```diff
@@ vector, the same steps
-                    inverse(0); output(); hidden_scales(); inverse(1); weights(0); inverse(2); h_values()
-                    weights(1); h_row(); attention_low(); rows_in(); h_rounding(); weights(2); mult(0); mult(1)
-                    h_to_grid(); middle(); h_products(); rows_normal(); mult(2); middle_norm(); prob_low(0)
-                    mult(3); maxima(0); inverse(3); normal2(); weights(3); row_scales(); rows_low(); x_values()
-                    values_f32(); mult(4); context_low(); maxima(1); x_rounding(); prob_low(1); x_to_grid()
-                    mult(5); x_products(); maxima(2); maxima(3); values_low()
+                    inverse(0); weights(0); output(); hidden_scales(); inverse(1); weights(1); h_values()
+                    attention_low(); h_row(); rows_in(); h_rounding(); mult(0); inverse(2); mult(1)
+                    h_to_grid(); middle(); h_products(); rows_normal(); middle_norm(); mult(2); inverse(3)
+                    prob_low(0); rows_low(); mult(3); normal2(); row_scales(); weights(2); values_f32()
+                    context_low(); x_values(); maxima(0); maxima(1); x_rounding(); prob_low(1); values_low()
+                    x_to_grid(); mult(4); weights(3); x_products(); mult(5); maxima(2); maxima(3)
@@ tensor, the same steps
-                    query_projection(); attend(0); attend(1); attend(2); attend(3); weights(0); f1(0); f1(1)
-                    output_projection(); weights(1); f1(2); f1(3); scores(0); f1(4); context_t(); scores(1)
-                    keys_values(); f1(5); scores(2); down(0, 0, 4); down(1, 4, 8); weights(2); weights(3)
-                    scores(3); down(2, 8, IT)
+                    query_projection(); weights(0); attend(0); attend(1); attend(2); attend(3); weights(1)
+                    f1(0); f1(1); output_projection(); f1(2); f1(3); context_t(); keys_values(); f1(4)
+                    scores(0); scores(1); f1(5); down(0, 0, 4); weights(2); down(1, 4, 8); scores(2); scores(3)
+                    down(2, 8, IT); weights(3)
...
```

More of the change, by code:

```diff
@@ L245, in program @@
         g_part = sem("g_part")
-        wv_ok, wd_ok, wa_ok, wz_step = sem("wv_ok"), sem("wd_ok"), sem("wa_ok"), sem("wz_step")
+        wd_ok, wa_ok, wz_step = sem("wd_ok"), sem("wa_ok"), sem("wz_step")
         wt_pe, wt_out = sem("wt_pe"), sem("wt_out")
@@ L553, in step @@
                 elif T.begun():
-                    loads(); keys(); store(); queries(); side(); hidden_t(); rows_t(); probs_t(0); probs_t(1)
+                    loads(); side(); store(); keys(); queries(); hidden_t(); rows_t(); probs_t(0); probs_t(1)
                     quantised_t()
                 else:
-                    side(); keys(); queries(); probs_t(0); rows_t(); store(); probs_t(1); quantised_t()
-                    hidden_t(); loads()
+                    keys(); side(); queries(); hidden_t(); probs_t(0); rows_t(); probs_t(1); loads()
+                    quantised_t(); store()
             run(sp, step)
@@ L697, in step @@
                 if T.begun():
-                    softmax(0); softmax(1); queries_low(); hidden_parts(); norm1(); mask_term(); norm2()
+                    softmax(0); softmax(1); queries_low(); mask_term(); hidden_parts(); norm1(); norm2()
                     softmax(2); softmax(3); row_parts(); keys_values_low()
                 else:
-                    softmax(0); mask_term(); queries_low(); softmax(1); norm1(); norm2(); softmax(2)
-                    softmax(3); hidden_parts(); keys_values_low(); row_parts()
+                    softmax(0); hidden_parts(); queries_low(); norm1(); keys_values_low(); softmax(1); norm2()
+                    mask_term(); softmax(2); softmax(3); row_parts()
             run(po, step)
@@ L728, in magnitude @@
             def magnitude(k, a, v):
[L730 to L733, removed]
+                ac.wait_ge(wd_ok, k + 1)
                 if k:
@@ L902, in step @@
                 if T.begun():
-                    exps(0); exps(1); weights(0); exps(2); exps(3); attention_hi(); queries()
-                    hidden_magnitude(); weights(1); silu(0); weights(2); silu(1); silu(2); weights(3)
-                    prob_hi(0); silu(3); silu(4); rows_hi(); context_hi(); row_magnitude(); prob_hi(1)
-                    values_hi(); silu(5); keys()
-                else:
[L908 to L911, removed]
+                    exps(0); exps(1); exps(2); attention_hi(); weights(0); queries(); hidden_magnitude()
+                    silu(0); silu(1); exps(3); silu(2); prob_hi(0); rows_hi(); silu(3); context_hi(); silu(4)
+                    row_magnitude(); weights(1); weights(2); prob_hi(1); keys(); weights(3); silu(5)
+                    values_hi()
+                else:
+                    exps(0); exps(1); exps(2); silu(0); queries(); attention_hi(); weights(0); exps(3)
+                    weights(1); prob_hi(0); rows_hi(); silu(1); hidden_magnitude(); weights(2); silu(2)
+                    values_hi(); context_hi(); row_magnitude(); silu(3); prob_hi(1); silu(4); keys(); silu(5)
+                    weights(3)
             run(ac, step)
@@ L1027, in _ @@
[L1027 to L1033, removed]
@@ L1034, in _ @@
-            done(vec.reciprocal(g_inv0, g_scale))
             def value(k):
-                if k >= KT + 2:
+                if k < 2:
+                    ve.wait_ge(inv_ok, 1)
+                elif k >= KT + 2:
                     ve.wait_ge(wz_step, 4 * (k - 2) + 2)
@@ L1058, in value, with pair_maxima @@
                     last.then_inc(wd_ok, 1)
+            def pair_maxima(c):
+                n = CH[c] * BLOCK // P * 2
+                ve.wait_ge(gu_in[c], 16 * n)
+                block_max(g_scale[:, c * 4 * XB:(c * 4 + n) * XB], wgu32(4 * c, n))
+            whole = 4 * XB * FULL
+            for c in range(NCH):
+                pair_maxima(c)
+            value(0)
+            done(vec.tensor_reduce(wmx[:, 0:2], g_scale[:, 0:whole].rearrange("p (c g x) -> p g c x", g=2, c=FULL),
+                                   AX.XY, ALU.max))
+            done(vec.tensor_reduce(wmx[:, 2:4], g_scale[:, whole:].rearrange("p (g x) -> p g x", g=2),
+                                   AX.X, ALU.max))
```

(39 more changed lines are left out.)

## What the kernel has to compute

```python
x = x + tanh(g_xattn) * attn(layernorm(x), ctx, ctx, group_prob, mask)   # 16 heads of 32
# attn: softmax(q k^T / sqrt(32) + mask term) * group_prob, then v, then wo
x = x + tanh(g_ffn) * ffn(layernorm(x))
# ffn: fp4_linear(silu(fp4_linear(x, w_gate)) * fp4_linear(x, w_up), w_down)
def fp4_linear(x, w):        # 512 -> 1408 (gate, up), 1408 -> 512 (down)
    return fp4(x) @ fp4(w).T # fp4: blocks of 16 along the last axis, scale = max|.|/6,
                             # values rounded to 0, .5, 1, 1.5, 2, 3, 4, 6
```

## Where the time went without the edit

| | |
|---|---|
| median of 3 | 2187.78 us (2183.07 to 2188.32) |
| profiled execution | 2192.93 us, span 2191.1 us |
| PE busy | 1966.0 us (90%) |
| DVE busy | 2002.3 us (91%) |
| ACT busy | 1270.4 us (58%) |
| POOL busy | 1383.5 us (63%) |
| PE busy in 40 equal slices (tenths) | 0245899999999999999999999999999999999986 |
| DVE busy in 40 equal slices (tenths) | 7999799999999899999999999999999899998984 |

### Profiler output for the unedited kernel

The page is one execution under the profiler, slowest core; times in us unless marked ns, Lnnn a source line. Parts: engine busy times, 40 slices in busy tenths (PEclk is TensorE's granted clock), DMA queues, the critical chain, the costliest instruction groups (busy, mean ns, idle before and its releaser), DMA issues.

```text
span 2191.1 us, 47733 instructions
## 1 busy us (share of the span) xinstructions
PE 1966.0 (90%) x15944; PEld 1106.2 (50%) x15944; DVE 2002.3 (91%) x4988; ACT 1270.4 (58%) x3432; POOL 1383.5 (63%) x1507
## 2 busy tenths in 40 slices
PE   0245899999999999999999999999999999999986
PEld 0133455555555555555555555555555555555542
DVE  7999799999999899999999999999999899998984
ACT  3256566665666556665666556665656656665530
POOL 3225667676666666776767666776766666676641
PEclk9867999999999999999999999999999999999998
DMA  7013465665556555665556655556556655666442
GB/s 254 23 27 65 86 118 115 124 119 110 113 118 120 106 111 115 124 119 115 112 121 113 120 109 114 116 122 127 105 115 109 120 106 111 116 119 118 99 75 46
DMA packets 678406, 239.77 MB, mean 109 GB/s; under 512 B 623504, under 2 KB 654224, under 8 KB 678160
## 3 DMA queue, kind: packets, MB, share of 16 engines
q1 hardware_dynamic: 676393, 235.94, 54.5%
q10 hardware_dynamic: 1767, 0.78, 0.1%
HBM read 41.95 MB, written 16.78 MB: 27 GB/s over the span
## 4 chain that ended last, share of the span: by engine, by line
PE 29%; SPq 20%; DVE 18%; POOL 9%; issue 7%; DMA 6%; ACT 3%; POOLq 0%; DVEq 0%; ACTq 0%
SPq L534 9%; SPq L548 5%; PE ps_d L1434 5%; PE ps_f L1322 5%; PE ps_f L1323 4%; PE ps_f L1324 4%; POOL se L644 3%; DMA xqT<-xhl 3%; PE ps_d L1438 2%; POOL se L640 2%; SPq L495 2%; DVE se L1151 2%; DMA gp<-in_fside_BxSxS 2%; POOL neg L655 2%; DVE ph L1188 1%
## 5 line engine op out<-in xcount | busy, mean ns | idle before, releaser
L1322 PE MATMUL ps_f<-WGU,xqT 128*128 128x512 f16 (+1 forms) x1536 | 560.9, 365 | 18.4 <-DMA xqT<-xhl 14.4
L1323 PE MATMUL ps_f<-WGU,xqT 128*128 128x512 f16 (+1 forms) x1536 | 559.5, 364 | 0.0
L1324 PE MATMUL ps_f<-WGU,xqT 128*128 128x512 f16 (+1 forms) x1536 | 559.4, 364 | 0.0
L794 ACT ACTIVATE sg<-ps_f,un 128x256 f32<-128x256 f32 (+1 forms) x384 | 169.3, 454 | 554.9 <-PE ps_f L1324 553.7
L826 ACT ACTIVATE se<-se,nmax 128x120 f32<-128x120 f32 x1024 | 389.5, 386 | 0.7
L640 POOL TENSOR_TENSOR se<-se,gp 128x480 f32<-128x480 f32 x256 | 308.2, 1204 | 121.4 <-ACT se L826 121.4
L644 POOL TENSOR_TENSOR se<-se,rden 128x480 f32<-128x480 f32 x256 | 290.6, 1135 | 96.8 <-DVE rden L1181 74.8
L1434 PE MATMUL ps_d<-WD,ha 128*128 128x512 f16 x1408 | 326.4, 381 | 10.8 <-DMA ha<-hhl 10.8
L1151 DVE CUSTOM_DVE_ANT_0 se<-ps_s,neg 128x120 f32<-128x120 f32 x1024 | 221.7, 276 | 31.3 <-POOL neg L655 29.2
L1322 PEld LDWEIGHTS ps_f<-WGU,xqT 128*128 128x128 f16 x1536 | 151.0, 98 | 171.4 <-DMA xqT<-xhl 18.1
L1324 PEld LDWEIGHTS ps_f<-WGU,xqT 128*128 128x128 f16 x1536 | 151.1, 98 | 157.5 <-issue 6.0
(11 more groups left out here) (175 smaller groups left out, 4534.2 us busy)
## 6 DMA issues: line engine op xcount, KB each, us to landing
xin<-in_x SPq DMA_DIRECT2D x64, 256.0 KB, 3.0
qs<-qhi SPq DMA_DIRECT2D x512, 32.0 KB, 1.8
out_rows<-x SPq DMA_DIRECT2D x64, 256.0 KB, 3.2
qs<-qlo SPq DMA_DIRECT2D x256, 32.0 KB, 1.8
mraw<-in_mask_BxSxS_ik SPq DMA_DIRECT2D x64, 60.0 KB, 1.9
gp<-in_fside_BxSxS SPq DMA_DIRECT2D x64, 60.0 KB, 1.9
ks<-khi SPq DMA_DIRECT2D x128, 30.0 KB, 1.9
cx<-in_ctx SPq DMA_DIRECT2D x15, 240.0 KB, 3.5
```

● **WORK TASK**:
What is the number of lines in the listing that include the word "done"? Give the number and no other text.

● **COMPLETED TASK**:
3